A specific scan is uniquely identified by three parameters that are listed for each source in the 2MASS catalogs, date, hemis, and scan. These parameters are defined in the catalog specification documents such as that prepared for the point source catalog. A user wishing to obtain raw data for a specific sky location rather than a specific 2MASS source should refer to the 2MASS scan data table (twomass_scn) which lists the boundaries of individual scans. Nearby 2MASS catalog sources and the 2MASS image server can also be used to identify scans useful for specific sky locations. Frequently a selected point on the sky will lie within more than one scan.

The raw data archive contains all data scans taken at the 2MASS observing sites. Some of these scans were not taken during photometric sky conditions. The scans may be bad for other reasons. Scans that appear in the 2MASS catalogs have passed the quality assurance review described in the explanatory supplement. The southern hemisphere camera was never warmed up to room temperature following initial commissioning. For this reason the properties of the southern NICMOS arrays were relatively stable throughout the 2MASS observations. The northern hemisphere camera was warmed to room temperature each summer during the period when the observatory was closed because of the Arizona monsoon season. It also had to be temperature cycled in the early years of the survey to release gas that had accumulated because of a insulating vacuum leak. The temperature cycling damaged the H-band array in this camera and it had to be changed during the survey. Twilight and dark frames used for analysis should be chosen to be those taken close to the date of the data being examined.  Section 4_2 of the explanatory supplement lists the periods of stable hardware configuration.   The operations managers' logs can also be checked for hardware and software changes.  


LOCATING THE DLT TAPE OR DISK WHERE THE DATA FOR A SELECTED SCAN ARE STORED
Labeled DLT tapes are stored in boxes through which the label is visible.  Disks are stored in labeled boxes. The raw_scans table can be searched on date-hemis-scan to determine the label of the DLT tape containing the data. For example,  the entry for scan 1 taken at Cerro Tololo with date 1997-06-07 shows that the data are stored on the DLT tape labeled raws0032 and on disk labeled s15.

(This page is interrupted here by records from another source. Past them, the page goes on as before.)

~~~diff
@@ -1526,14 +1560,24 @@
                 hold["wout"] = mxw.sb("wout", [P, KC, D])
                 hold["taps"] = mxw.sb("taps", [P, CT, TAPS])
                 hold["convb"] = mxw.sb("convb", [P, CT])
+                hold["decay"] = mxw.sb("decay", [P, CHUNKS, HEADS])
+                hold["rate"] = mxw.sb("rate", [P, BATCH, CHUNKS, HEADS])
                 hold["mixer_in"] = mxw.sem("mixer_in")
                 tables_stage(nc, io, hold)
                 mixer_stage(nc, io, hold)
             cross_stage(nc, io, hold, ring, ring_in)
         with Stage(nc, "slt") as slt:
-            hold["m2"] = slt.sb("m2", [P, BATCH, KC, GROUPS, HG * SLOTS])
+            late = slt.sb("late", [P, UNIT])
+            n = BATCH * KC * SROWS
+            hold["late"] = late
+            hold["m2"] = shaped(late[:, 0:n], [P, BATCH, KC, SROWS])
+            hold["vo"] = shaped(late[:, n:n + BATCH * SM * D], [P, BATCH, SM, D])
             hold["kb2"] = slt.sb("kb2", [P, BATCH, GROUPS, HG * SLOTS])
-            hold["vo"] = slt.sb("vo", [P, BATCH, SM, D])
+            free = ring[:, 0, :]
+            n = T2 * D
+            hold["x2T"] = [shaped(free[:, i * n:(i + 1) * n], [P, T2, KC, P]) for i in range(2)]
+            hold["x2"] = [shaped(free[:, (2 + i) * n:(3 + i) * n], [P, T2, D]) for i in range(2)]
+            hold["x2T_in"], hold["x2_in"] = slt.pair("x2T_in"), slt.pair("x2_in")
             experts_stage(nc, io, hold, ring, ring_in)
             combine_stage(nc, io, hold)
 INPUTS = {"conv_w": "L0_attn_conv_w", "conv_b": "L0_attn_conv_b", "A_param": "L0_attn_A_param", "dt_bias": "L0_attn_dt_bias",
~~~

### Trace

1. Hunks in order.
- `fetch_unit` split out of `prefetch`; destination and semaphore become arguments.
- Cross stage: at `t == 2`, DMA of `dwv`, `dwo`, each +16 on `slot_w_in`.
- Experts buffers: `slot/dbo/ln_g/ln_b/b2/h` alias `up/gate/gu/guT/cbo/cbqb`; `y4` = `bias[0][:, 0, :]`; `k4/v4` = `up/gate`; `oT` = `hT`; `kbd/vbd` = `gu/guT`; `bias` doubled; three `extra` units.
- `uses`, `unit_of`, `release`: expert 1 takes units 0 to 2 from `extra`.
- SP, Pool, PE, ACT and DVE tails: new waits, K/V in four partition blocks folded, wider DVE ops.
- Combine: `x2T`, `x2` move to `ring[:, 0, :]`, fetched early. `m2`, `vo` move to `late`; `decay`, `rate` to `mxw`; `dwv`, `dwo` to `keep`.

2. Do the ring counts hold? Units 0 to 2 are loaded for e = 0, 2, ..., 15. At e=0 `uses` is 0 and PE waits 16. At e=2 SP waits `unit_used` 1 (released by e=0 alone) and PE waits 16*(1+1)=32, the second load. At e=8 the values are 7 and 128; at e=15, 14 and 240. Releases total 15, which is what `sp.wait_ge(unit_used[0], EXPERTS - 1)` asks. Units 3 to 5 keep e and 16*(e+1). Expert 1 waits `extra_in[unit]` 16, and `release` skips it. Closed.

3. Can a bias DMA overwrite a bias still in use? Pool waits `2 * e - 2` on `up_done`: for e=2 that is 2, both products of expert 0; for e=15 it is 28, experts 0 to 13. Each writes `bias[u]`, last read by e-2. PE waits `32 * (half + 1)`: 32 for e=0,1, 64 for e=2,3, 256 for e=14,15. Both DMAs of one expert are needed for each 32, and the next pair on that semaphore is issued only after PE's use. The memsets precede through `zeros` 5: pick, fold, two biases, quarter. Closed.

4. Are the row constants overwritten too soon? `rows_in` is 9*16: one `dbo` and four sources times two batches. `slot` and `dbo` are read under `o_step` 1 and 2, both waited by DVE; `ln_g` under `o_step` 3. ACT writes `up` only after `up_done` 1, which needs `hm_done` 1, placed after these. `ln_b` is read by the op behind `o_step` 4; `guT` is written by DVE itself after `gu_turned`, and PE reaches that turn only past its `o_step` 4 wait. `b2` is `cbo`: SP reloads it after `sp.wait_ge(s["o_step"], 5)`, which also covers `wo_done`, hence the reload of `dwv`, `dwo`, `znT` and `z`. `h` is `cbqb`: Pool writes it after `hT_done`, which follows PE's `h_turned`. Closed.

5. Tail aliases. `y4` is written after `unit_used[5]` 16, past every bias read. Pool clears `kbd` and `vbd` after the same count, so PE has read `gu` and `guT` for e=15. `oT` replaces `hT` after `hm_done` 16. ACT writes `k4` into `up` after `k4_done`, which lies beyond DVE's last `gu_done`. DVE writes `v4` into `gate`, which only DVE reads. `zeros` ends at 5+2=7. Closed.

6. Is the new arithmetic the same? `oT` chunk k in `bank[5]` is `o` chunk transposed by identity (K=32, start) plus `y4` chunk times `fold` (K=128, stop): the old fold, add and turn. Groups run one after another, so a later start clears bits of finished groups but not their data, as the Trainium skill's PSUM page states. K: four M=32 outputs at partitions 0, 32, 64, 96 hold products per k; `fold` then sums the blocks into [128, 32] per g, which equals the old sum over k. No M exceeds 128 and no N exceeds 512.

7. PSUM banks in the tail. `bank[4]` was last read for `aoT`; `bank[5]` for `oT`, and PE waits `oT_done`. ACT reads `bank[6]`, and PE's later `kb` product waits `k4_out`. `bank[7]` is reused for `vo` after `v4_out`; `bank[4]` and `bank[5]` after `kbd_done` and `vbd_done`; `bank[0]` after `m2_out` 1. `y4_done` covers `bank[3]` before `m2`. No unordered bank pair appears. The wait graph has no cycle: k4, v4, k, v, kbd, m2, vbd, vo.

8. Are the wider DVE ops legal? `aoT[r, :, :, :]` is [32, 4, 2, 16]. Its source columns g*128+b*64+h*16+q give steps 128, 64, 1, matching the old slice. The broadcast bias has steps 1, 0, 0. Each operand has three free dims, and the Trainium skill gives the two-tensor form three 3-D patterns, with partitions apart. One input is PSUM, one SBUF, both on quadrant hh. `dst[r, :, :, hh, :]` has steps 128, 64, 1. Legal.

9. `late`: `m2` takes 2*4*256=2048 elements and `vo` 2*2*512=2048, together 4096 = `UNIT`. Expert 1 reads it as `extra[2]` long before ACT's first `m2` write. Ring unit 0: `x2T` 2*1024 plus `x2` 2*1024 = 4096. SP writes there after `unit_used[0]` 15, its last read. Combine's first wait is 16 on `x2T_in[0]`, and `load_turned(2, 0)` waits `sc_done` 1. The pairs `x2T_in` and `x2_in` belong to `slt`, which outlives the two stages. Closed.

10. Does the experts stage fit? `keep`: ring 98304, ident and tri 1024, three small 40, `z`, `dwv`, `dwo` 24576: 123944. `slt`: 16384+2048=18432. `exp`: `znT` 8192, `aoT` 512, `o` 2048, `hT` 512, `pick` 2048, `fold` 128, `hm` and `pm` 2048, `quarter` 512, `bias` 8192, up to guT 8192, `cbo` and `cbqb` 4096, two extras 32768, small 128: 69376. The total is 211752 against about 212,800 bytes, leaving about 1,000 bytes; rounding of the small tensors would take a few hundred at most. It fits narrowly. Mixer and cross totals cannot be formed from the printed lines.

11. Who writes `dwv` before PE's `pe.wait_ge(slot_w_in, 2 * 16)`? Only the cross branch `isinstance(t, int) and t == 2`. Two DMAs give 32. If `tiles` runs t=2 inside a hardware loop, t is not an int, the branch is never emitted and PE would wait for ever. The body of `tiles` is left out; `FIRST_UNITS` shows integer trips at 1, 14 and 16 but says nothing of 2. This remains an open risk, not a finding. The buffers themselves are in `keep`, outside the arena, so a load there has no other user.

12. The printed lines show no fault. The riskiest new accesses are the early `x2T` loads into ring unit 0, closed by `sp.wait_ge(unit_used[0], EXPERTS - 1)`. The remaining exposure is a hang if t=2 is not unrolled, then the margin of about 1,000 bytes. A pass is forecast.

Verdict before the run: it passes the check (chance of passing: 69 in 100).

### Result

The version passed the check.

    date    | day_no | hemis | scan | tile  | s_dir | s_type | frames | as_cat | tape_label | disk_label
------------+--------+-------+------+-------+-------+--------+--------+--------+------------+------------
 1998-10-10 |    589 | s     |    1 | 90234 | n     | cal    |     48 | n      | raws0032   | s15


The format description for the raw_scans table is given in the file format-rst.html. The raw scans table can be downloaded from the following links to ascii files:
As 2MASS data acquisition software was not stable prior to 1997-06-01 there may be non-standard entries in the columns of the raw_scans table prior to this date. A DLT tape contains data from only one observing site and the site location is encoded in the tape label (RAWNXXXXX or RAWSXXXX). A hard disk contains data from only one observing site and the site location is encoded in the disk label (nXX or sXX) Furthermore, the data from a specific date and location(hemis) are never stored on more than one tape or disk. A summary lgo table and a summary file inventory table in postgres dump format can be downloaded. There are duplicate entries for scans numbered 2 and 45 taken on 1997-04-23 at Mt. Hopkins in these tables.  

READING THE DLT TAPES

The 10.4TB 2MASS raw NICMOS pixel data are archived on 335 DLT 7000 tapes written without software compression. Create a directory with the same name as the tape label. From this directory execute the tape read bash script. This script will read all data (typically about 30 GB) from the tape into the current directory. The script will terminate with an error after the last file is read.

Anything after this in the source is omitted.